Rubin is a storyteller at heart, and co-producer of the The Moth StorySlam in Madison, WI. She uses her incredible storytelling skills to shape the 80 years spanned in the book - from the store's inception and quirky tactics thought up by her grandfather to the innovative and progressive changes her parents worked toward in policy change and small business aid. It's easily accessible and a great read to learn and understand more about humanity, how policy plays a role in society, and how neighborhoods are shaped by the people who live and work within them.
Jen Rubin will be back at LPL on May 4th for a storytelling workshop, and we can't wait!
(pp. 161-162) "Between my grandfather and my dad, the Rubin family had owned Radio Clinic for over 75 years. It had provided the rungs on the ladder that my immigrant grandfather climbed to pull his family into the middle class.; it offered stable footing for my dad to remain in the middle class and to launch his kids into the middle class. But starting with the 1977 blackout and accelerating with gentrification, it became harder and harder to keep the store open. The rungs were getting increasingly slippery. Dad's signing of the new lease in 2000 seemed like an ugly moment of truth. The rest of us couldn't see how he would be able to retire without bankrupting his personal finances. It had been such a long and tortured road to get to the place where he agreed to retire and then found people to buy the business that we all felt a sense of relief when it was done. We didn't even stop to mark the occasion that the end of an era had occurred - that Radio Clinic was no longer my family's business."
Jen Rubin’s book about her family and the store they owned for over 75 years is incredible. She captures the heart of America and what it means to go after the “American Dream.” That being said, this book doesn’t shy away from the gritty truths that those who most seek to make something often find themselves facing the most adversity. A skilled storyteller, social worker, and researcher, Rubin paints the picture of New York City’s changing demographics, rising rents, and social policies that often hindered the small business owners.
I think this is a story that asks us as readers who we want to be in life. And Alan Rubin is a character that, despite flaws, proves resiliency will always leave a longer legacy than real estate alone.

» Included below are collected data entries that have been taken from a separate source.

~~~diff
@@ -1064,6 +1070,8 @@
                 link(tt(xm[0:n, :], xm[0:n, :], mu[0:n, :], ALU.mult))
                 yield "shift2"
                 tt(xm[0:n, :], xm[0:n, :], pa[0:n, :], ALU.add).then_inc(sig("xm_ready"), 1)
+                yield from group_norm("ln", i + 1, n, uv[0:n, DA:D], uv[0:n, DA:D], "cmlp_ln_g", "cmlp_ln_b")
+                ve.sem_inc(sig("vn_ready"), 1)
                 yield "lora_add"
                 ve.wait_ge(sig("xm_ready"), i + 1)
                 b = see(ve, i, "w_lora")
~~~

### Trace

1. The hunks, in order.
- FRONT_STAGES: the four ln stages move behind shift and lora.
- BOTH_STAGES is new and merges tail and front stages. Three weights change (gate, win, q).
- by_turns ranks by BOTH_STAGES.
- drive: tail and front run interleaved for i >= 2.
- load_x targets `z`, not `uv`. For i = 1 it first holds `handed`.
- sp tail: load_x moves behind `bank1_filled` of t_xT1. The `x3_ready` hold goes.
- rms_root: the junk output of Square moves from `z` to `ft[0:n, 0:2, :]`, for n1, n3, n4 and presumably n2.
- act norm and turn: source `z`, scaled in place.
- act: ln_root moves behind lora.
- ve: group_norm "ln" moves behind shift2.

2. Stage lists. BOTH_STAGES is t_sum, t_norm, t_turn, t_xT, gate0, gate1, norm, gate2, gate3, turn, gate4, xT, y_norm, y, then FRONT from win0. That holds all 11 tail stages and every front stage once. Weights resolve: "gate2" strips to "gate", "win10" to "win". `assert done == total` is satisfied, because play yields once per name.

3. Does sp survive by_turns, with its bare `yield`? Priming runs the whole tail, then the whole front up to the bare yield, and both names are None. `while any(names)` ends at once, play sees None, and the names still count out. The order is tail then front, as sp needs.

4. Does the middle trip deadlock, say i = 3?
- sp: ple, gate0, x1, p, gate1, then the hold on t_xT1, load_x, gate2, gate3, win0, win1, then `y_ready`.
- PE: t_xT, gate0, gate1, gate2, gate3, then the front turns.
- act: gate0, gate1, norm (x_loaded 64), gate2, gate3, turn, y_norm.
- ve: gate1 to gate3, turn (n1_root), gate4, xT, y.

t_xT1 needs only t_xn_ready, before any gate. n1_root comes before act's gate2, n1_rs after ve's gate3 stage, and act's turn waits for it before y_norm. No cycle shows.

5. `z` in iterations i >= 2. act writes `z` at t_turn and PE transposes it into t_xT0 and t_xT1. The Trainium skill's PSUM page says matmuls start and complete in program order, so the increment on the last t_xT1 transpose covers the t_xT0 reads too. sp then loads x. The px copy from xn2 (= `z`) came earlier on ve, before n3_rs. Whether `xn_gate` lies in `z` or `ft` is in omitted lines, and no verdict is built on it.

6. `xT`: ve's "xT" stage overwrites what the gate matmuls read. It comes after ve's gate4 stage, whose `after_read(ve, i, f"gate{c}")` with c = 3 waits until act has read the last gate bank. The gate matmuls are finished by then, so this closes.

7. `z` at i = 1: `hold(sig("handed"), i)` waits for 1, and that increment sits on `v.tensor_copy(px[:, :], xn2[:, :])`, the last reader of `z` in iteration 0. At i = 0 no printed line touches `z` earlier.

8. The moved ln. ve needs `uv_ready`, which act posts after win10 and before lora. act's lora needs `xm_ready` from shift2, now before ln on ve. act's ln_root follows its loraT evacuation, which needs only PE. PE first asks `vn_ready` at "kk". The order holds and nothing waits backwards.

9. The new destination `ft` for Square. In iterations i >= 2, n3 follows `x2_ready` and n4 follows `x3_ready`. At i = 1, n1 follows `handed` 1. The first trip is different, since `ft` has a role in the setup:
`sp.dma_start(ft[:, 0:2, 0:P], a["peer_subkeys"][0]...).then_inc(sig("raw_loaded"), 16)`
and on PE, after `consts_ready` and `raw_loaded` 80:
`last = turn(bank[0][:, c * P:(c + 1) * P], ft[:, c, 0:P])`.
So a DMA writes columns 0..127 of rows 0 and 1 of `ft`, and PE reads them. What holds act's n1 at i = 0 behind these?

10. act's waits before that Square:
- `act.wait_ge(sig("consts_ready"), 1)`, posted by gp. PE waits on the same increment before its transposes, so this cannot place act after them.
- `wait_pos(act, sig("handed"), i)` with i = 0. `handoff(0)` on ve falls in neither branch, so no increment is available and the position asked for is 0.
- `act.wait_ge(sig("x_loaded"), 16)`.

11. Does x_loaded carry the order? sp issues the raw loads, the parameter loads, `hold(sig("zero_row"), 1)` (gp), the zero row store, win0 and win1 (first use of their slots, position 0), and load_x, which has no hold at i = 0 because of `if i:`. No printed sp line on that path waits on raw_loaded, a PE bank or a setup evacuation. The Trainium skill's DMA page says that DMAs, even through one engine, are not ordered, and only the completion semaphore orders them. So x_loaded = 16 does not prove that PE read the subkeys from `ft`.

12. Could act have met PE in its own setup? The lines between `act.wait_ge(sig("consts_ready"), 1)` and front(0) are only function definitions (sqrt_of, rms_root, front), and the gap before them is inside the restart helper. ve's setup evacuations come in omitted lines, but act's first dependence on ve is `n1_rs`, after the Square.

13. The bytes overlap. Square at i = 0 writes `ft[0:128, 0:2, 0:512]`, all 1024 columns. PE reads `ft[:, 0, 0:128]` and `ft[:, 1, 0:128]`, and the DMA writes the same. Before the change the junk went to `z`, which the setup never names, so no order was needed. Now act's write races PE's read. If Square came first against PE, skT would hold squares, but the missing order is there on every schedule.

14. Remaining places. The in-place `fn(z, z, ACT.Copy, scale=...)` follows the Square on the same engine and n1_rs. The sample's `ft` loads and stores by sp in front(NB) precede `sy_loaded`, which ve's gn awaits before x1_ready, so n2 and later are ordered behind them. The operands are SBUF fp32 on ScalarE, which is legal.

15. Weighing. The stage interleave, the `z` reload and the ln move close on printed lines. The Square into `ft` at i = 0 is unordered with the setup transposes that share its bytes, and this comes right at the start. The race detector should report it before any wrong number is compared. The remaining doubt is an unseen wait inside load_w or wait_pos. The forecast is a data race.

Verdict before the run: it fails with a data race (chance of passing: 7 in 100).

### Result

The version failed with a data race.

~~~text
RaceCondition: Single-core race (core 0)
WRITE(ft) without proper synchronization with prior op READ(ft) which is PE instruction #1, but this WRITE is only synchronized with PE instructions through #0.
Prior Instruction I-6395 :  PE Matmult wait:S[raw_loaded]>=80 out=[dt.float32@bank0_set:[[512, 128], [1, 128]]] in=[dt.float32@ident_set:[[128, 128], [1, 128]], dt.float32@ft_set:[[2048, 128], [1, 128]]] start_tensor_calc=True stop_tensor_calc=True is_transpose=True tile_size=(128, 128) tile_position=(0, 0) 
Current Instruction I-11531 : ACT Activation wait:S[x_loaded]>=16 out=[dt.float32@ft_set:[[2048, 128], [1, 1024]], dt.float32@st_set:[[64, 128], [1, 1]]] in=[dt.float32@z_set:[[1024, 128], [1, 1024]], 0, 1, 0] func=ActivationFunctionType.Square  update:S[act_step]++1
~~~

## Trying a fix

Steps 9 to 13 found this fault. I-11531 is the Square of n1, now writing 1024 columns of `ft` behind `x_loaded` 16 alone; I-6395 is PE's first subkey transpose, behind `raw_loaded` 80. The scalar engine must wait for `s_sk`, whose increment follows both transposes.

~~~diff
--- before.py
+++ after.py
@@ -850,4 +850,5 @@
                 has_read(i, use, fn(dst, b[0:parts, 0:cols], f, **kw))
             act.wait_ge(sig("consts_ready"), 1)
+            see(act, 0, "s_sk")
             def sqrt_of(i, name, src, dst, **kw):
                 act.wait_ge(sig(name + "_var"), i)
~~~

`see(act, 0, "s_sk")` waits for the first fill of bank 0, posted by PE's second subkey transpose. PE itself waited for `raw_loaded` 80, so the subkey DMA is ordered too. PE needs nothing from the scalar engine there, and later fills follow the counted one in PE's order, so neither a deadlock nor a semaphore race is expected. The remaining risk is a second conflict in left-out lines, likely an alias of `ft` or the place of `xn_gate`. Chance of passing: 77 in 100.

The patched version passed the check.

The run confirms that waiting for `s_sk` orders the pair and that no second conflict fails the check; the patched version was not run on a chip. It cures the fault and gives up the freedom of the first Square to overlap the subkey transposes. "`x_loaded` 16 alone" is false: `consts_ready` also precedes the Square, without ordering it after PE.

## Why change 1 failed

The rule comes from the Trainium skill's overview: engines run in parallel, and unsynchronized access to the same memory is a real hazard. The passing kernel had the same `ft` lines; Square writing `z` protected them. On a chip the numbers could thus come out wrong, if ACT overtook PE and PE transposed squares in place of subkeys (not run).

This book is a historical and heartfelt examination of one small business in the lifecycle of a community. It compassionately explores the struggle of a business to stay afloat despite overwhelming challenges, and the loss of culture and personal connection in a neighborhood as economic factors impact human behavior. I'm not usually drawn to non-fiction reading, but this book, while very informative, is also full of life through rich charactor development, dry humor and artful storytelling. In particular, this book is a loveletter to the author's father, whose optimism and commitment to an ideal are both inspirational and painful to behold.